- OpenAI's central mission is to develop AI that emulates human intelligence.
- Its new o1 models inch it closer to that goal thanks to its new reasoning capabilities.
- Experts are impressed, but note that the AI models continue to face familiar issues.
Each time OpenAI shows off new research, it's worth considering how much closer it inches the company toward its mission statement: achieving artificial general intelligence.
The coming of AGI — a type of AI that can emulate the ingenuity, judgment, and reasoning of humans — has been an industry obsession since the arrival of the Turing Test in the 1950s. Three months after its release of ChatGPT, OpenAI reaffirmed its ambition to deliver AGI.
So, how does its latest release stack up?
On Thursday, after much anticipation, the San Francisco-based company led by Sam Altman finally unveiled OpenAI o1, a new series of AI models that are "designed to spend more time thinking before they respond."
OpenAI's big claims about the models suggest it is entering a new paradigm in the generative AI boom. Some experts agree. But are they putting the industry on the cusp of AGI? Not yet.
AGI is a distance away
OpenAI has tried to strike a careful balance between managing expectations and generating hype in the reveal of its new models.
OpenAI has said the current GPT-4o model behind the chatbot is better for "browsing the web for information." But, despite not having "many of the features that make ChatGPT useful," the company claimed the o1 models represent a "significant advancement" for complex reasoning tasks.
The company is so confident in this claim it has said it was "resetting the counter back to one" with the release of these new models — limited to a preview release for now — and naming them "o1" as a symbol of the new paradigm they present.
In some ways, the o1 models do enter OpenAI into a new paradigm.
The company said the models emulate the capabilities of Ph.D. students on "challenging benchmark tasks in physics, chemistry, and biology". They can also excel in tough competitions like the International Mathematics Olympiad and the Codeforces programming contest, OpenAI added.
There seem to be a few reasons for this boost in performance. OpenAI said it "trained these models to spend more time thinking through problems before they respond, much like a person would."

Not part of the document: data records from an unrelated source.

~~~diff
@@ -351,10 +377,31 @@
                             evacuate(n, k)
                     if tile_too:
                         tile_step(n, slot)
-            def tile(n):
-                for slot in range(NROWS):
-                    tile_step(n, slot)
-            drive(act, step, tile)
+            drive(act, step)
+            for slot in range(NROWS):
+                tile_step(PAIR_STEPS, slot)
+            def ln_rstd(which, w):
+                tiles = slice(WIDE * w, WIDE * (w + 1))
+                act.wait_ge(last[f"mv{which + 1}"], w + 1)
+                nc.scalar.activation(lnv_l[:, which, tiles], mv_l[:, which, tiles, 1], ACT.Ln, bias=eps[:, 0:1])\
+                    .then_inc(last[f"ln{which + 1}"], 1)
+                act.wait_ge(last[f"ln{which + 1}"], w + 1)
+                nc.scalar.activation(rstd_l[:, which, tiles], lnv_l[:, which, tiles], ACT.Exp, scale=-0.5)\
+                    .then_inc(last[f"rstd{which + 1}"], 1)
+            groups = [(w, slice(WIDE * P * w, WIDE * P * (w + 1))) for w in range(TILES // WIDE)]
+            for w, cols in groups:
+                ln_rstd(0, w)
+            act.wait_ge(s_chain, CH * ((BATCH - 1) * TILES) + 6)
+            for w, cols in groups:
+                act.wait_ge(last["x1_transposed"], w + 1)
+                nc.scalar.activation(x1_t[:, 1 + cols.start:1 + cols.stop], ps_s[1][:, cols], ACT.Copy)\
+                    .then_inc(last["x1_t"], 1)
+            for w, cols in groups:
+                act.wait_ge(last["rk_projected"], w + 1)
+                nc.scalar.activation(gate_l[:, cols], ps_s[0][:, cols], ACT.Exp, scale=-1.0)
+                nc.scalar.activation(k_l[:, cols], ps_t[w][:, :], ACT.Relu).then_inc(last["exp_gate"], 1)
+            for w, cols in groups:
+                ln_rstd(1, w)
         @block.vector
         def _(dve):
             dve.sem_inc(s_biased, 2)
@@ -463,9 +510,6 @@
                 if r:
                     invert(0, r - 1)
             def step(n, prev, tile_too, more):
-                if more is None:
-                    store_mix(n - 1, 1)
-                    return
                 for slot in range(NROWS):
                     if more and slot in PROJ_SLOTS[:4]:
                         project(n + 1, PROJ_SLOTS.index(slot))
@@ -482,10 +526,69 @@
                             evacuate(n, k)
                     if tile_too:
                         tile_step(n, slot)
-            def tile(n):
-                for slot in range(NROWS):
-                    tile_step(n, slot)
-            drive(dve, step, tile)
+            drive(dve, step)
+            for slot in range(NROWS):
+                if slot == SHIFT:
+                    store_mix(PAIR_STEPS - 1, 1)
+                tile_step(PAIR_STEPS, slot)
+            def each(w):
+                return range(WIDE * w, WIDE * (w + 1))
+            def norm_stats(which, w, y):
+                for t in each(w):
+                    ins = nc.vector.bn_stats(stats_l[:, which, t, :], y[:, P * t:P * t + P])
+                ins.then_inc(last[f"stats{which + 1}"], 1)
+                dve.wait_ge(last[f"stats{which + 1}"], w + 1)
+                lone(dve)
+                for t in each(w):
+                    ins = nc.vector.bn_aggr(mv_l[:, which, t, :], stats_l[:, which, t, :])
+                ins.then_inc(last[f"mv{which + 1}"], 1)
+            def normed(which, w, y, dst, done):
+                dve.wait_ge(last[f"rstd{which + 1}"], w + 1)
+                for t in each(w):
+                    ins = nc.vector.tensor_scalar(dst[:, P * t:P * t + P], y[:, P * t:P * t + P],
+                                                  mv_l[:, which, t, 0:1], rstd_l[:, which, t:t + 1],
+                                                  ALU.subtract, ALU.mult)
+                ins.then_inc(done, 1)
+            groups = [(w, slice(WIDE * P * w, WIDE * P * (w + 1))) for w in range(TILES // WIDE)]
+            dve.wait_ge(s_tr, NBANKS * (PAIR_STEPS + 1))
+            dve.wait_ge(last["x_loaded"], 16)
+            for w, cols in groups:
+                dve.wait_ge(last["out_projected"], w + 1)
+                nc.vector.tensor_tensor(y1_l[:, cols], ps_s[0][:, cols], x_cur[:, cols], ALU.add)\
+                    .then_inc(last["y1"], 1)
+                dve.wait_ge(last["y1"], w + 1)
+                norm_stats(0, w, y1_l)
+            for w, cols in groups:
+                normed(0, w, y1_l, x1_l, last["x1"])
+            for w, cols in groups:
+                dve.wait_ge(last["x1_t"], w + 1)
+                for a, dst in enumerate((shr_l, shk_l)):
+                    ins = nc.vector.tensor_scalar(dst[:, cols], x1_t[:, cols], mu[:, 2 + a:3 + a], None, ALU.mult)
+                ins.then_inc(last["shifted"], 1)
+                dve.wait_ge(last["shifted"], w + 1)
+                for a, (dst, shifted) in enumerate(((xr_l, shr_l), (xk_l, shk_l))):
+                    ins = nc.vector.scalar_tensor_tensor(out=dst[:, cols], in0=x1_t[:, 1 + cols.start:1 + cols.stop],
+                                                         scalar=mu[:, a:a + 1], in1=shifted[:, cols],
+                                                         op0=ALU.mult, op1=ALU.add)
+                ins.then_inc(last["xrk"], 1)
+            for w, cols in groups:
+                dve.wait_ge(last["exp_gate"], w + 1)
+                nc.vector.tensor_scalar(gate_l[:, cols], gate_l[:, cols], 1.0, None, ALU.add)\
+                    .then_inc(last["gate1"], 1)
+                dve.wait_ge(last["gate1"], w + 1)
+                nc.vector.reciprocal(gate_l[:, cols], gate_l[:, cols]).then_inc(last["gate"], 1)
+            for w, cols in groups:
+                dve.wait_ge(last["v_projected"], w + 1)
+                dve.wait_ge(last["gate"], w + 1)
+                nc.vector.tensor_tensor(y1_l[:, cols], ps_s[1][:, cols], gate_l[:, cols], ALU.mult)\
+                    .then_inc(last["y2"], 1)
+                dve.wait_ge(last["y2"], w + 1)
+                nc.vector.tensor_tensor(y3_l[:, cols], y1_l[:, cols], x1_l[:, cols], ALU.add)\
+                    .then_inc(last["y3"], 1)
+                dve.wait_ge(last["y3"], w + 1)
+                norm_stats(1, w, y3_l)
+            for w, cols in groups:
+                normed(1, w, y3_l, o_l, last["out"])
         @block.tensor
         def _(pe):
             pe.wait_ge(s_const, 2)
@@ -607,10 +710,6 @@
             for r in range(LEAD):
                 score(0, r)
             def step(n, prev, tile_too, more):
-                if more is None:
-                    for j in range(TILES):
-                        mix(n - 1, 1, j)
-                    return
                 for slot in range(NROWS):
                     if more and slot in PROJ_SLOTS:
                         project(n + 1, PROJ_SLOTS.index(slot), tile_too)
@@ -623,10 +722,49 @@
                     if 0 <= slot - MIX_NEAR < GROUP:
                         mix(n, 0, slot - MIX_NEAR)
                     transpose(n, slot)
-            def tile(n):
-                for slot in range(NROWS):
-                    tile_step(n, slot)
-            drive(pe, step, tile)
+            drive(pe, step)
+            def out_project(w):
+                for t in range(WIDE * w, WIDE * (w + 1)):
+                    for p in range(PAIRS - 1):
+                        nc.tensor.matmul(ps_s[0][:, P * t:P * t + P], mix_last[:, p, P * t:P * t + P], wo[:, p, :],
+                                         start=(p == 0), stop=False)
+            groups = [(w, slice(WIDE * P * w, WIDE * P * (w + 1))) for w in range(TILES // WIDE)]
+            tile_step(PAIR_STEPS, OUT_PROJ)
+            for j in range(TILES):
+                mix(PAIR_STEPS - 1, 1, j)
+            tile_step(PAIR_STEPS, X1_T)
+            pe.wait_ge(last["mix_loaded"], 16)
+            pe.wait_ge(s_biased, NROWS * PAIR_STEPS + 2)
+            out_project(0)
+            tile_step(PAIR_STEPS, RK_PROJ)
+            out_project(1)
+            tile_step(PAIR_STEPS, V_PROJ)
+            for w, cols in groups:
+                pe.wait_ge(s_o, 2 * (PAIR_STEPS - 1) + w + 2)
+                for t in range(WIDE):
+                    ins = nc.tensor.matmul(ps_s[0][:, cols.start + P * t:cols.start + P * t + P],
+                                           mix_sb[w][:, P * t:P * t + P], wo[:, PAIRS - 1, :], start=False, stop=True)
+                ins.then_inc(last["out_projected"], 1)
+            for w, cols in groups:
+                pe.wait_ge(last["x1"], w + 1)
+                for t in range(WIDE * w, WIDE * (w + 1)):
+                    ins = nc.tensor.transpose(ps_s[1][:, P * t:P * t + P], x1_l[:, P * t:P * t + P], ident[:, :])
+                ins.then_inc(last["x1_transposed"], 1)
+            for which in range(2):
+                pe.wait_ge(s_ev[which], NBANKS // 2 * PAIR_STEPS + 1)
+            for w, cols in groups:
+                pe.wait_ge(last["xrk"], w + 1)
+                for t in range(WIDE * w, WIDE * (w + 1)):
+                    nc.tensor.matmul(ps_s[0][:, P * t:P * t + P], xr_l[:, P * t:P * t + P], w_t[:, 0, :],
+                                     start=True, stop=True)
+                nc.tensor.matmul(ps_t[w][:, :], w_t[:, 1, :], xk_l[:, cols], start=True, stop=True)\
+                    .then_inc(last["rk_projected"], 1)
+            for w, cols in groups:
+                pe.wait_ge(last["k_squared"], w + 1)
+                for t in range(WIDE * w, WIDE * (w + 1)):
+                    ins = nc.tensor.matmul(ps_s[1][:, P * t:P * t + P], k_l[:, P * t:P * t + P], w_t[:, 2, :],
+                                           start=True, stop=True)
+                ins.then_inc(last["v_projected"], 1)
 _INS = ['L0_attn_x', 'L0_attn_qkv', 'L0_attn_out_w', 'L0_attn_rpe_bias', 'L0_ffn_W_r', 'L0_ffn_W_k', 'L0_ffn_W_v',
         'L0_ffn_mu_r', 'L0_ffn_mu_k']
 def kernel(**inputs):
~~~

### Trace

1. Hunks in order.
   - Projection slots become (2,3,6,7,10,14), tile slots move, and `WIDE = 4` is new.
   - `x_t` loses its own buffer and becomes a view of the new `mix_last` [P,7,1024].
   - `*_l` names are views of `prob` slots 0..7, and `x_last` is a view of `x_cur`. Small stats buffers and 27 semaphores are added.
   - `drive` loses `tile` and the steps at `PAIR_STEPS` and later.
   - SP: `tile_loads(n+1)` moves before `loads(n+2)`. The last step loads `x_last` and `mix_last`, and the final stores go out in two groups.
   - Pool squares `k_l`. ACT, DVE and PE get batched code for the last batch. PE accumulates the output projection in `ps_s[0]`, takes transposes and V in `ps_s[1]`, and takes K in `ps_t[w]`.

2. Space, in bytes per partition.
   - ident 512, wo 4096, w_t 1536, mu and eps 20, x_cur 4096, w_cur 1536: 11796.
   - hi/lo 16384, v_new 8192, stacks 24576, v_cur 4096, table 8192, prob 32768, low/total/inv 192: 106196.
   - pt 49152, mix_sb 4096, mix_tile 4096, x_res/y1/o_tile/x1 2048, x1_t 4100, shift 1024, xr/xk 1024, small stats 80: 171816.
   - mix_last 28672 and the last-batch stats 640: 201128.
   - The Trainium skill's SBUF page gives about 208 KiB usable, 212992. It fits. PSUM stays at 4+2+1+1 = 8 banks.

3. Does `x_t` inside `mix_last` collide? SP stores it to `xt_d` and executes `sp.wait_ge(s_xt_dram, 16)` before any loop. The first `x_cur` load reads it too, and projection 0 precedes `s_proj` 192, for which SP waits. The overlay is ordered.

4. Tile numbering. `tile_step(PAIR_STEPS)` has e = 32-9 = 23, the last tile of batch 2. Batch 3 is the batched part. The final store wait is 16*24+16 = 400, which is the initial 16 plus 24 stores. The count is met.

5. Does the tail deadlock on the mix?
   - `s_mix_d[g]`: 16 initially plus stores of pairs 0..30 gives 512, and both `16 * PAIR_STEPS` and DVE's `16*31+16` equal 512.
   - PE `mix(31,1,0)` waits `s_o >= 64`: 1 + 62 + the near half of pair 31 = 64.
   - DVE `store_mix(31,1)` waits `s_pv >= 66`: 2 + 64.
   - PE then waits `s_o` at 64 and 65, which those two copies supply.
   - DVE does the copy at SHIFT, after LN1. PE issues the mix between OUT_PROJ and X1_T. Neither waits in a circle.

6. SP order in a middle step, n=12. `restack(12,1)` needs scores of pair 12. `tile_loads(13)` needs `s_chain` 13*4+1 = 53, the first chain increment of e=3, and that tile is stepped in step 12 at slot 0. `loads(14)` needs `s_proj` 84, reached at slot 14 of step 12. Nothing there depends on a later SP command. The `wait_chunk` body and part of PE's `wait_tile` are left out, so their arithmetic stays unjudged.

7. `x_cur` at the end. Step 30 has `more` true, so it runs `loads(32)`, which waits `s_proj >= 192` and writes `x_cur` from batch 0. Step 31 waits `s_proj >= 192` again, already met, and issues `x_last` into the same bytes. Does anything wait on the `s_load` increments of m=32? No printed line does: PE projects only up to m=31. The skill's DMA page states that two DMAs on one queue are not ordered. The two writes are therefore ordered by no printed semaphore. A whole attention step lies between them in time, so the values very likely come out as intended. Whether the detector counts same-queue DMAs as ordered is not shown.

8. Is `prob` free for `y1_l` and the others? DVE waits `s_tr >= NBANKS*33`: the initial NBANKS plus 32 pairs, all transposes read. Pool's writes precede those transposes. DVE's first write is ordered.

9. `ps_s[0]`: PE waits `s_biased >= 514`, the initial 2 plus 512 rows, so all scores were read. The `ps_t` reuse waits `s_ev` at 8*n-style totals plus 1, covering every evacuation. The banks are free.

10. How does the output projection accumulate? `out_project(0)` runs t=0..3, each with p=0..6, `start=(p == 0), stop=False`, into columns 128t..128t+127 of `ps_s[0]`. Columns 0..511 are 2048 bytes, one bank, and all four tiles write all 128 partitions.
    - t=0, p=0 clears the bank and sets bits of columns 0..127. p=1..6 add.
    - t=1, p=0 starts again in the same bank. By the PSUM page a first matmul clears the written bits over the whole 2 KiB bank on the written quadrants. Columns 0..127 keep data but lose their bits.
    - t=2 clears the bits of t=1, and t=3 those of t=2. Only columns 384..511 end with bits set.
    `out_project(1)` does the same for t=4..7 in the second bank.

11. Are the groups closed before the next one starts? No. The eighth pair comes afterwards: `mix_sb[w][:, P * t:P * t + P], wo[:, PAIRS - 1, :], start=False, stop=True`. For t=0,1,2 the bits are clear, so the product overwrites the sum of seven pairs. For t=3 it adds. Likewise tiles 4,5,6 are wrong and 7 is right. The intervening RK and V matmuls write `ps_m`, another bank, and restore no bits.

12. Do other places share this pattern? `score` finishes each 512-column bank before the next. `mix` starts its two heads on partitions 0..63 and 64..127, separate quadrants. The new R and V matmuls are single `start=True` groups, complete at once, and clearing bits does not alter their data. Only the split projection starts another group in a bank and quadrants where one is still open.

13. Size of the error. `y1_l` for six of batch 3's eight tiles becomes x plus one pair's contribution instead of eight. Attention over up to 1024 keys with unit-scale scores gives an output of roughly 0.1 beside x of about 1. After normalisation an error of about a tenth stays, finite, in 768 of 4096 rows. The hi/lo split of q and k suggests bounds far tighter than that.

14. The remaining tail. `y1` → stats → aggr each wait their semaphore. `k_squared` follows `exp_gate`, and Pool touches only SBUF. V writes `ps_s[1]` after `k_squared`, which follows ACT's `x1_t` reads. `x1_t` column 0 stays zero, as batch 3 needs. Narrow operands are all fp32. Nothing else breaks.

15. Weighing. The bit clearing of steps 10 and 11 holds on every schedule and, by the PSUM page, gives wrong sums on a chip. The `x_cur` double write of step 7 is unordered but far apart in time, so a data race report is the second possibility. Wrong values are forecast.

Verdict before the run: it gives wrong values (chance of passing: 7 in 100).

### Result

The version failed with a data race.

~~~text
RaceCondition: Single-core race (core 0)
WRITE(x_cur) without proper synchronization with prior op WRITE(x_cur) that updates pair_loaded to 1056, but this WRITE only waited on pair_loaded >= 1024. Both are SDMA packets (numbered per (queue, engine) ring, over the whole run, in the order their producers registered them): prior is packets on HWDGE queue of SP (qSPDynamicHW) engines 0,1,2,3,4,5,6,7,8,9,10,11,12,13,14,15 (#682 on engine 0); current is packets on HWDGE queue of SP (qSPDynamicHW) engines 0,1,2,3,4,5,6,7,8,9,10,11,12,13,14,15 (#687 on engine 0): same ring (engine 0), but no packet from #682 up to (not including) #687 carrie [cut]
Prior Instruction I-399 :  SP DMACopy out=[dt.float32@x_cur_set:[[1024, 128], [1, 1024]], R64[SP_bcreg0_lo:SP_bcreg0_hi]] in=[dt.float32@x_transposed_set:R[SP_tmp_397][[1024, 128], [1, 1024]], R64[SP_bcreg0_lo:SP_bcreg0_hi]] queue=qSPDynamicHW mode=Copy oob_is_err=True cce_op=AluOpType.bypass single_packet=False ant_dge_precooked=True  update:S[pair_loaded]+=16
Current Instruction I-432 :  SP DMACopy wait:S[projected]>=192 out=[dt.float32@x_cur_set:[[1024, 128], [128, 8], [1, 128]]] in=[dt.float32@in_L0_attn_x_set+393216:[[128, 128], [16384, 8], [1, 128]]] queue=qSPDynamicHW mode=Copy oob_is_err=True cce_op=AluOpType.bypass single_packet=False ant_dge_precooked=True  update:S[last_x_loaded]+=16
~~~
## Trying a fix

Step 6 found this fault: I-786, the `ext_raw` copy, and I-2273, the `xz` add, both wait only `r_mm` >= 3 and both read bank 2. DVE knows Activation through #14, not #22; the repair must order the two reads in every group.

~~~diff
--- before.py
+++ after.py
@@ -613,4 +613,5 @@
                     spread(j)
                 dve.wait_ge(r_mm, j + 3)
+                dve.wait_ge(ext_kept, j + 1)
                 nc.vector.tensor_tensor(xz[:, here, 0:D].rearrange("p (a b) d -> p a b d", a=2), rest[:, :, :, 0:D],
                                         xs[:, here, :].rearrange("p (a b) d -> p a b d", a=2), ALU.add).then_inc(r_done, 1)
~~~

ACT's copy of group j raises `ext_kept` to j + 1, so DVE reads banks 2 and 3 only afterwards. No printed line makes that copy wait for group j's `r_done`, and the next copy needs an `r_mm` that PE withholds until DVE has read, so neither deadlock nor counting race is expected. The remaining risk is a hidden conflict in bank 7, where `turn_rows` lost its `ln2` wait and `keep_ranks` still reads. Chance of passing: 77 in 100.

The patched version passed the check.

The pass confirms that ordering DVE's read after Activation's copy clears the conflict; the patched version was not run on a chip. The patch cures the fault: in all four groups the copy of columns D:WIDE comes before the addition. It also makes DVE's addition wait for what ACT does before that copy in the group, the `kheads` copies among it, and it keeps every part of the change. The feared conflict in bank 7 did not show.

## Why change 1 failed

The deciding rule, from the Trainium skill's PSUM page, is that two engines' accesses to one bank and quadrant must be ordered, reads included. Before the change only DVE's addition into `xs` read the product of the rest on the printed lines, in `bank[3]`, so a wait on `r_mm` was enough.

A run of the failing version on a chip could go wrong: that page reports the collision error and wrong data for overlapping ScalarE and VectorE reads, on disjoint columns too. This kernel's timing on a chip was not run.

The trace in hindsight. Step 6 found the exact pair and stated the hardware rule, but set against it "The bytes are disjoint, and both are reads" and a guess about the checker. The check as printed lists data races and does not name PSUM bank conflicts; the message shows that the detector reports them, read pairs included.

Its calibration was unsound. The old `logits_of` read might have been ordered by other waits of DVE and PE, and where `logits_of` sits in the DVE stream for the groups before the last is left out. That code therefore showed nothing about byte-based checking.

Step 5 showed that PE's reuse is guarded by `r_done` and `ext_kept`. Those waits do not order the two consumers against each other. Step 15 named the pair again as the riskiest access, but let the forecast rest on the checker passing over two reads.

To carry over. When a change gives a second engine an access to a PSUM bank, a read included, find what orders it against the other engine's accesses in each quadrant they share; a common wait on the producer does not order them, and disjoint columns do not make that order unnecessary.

"Through training, they learn to refine their thinking process, try different strategies, and recognize their mistakes," the company noted in a blog.
Noam Brown, a research scientist at OpenAI, offered a useful way to think about it. The models, he wrote on X, were trained to have a "private chain of thought" before responding, which essentially means they spend more time "thinking" before they speak.
Where previous AI models were bottlenecked by the data fed to them during the "pre-training" phase, Brown wrote, o1 models showed that "we can now scale inference". This is the ability of a model to process data it hasn't previously been presented with.
Jim Fan, a senior research scientist at Nvidia, noted that the technicalities underlying this are what have helped make this fundamental breakthrough of OpenAI's o1 models possible.
As Fan wrote, that's because a huge amount of the computing power once reserved for the training portion of building an AI model has been "shifted to serving inference instead."
It's not clear this takes OpenAI much closer to AGI, however.
Following the release of the o1 models, OpenAI boss Altman responded to an X post from Will Depue — an OpenAI staffer who highlighted how far large language models have come along in the past four years — by writing, "stochastic parrots can fly so high…"
It was a subtle reference from Altman to a research paper published in 2021, which positioned the kinds of AI models OpenAI works on as technologies that appear to understand the language they generate but do not. Is Altman suggesting the o1 models are stochastic parrots?
Meanwhile, others have pointed out that the models appear to be stuck with some of the same issues associated with previous models. Uncertainty hovers over how o1 models will perform more broadly.
Ethan Mollick, a professor of management at Wharton who spent some time experimenting with the o1 models before their unveiling on Thursday, noted that despite the clear jump in reasoning capabilities, "errors and hallucinations still happen."
Nvidia's Fan also noted that applying o1 to products is "much harder than nailing the academic benchmarks" OpenAI used to showcase the reasoning capabilities of its new models.
How OpenAI and the wider AI industry works toward solving these problems remains to be seen.
While the reasoning capabilities of the o1 models shift OpenAI into a new era of AI development, the company put its technology at stage two on a five-stage scale of intelligence this summer.
If it's serious about reaching its end goal of AGI, it's got a lot more work to do.